Di kota yang dikenal paling toleran di Indonesia, Rumah Moderasi Beragama (RMB) UIN Raden Mas Said Surakarta memilih langkah sederhana tapi penting: menulis. Melalui pelatihan literasi di Pondok Pesantren Nurul Asna, para akademisi dan komunitas lintas iman mencoba menyalin kembali pengalaman hidup bersama dalam perbedaan.
“Salatiga memang sering disebut kota toleran, tapi tanpa tulisan, label itu bisa jadi hanya slogan,” kata Dr. Bakhrul Amal, Ketua RMB. “Kami ingin memastikan praktik baik yang nyata di masyarakat tidak hilang begitu saja.”
Sekitar sepuluh komunitas lintas iman hadir dalam kegiatan ini. Mereka berbagi cerita tentang pengalaman hidup berdampingan, membangun empati, hingga mengatasi prasangka. Menurut Syafawi Ahmad Qhadafi, panitia pelaksana, literasi adalah kunci agar pengalaman itu dapat diwariskan.
“Komunitas-komunitas ini punya pengalaman luar biasa, tapi sering kali tak terdokumentasi.
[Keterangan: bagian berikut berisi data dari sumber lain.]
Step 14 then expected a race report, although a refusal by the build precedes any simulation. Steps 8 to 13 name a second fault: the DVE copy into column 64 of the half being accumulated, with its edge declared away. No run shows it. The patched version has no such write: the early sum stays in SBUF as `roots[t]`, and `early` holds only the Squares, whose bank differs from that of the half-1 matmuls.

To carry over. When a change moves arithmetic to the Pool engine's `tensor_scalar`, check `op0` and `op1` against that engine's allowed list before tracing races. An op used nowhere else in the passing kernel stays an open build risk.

Menulis menjadi cara untuk melawan lupa,” ujarnya.
Tuan rumah kegiatan, Gus Azmi, menambahkan bahwa menulis adalah bagian dari tanggung jawab intelektual seorang santri. “Ilmu tanpa tulisan akan hilang, tapi tulisan bisa menghidupkan ilmu,” katanya.
Melalui kegiatan ini, RMB UIN Raden Mas Said ingin membangun kesadaran bahwa moderasi beragama tidak hanya lahir dari forum-forum akademik, melainkan juga dari catatan hidup masyarakat yang saling menghargai.